Marjane Satrapi métamorphose Ryan Reynolds en tueur en série fabuleux, gentil héros de conte gore, romantique dépeceur en combi rose dans The Voices.

Les animaux parlent. Tous les enfants le savent. Tous les enfants y croient. Les livres d’histoires sont pleins de ces bêtes qui parlent comme des hommes, aux hommes. C’est merveilleux, fabuleux, ou pas. Ce peut être cruel, terrifiant, monstrueux. Dans le monde fou de Jerry, le héros candide du nouveau film de Marjane Satrapi, les animaux parlent aussi. Un double langage, qui est à la fois celui léger et innocent des récits d’enfance et celui grave et conséquent des contes adultes. Ils parlent la voix de leur maître schizophrène et cette prosopopée est la manifestation de ses troubles psychotiques que la cinéaste envisage avec un humour dément. Ces deux bêtes domestiques, un chat et un chien, Bosco et M. Whiskas, s’entendent comme chien et chat, l’un brave toutou, l’autre vilain matou, l’un molosse, l’autre rosse. À l’entrée du vieux bowling désaffecté habité par le héros de The Voices, quelque part dans une ville américaine banale, on pourrait accrocher ce panneau : « Attention, chien gentil, chat méchant ! ». Car le chat est l’expression d’une voix maléfique, le chien la voix de la conscience et de la raison, à la manière sage du Jiminy Cricket de Pinocchio.
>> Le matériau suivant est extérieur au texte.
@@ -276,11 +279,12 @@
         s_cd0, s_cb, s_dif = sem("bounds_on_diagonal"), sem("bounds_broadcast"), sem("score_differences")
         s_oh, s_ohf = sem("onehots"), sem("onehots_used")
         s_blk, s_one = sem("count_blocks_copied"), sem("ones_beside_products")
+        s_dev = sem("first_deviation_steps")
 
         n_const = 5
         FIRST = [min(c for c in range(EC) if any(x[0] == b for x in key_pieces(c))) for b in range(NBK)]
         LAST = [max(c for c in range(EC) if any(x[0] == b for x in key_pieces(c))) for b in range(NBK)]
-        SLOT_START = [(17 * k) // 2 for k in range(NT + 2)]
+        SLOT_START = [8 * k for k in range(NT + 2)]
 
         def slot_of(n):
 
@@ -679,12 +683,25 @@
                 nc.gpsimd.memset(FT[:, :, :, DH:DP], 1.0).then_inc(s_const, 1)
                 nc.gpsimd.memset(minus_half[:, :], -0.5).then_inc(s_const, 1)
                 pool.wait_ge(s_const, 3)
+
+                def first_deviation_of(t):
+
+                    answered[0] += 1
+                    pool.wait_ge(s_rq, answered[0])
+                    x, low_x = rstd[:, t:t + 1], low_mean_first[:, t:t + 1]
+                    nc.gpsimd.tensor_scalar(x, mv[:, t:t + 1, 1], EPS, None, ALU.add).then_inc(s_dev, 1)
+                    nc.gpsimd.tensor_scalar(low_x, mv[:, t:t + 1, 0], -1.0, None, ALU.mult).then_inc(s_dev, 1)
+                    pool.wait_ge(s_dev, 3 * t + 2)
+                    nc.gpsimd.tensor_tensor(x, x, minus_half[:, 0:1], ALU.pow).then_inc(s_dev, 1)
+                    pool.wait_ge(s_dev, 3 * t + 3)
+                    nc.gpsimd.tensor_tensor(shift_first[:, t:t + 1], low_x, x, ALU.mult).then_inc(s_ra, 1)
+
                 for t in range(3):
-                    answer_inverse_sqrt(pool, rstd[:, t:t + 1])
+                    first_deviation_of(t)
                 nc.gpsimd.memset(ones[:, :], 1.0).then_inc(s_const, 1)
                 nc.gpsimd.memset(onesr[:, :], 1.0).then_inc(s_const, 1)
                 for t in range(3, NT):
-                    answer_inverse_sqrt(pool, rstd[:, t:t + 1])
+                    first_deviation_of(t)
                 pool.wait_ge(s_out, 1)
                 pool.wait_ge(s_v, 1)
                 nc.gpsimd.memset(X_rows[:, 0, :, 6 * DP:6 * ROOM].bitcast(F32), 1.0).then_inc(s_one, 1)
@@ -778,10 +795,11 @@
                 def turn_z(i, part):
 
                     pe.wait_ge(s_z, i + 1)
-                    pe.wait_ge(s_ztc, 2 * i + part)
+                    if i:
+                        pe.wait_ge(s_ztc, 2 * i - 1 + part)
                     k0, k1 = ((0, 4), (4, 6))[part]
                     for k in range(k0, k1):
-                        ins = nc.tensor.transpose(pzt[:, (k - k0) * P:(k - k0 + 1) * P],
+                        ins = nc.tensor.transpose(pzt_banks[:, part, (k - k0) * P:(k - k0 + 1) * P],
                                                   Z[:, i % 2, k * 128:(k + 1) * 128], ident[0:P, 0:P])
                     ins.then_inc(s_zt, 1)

Depuis son entrée en cinéma par l’animation (Persepolis), continuée par de la prise de vues réelles (Poulet aux prunes), avec une parenthèse ouverte sur le road-movie narcissique (La Bande des Jotas), Marjane Satrapi a varié les genres. Conte gore, comédie romantique, thriller pop à la lisière du fantastique, The Voices les mixe dans un état de perturbation synchrone avec l’esprit malade de son personnage principal, joué par un Ryan Reynolds, parfait en tueur en série malgré lui, gentil garçon hors du monde, employé dans une usine au rose commercial kitsch, où il emballe des baignoires avec une gracieuse gaucherie. Maniaque, parano, délirant, halluciné, Jerry est un gars souriant immédiatement sympathique, à la paradoxale innocence, très enfantine, qui tue sans préméditation, par accident et maladresse, ses amoureuses (Gemma Arterton, Anna Kendrick), dont il stocke dans des boîtes en plastique les corps dépecés avec application.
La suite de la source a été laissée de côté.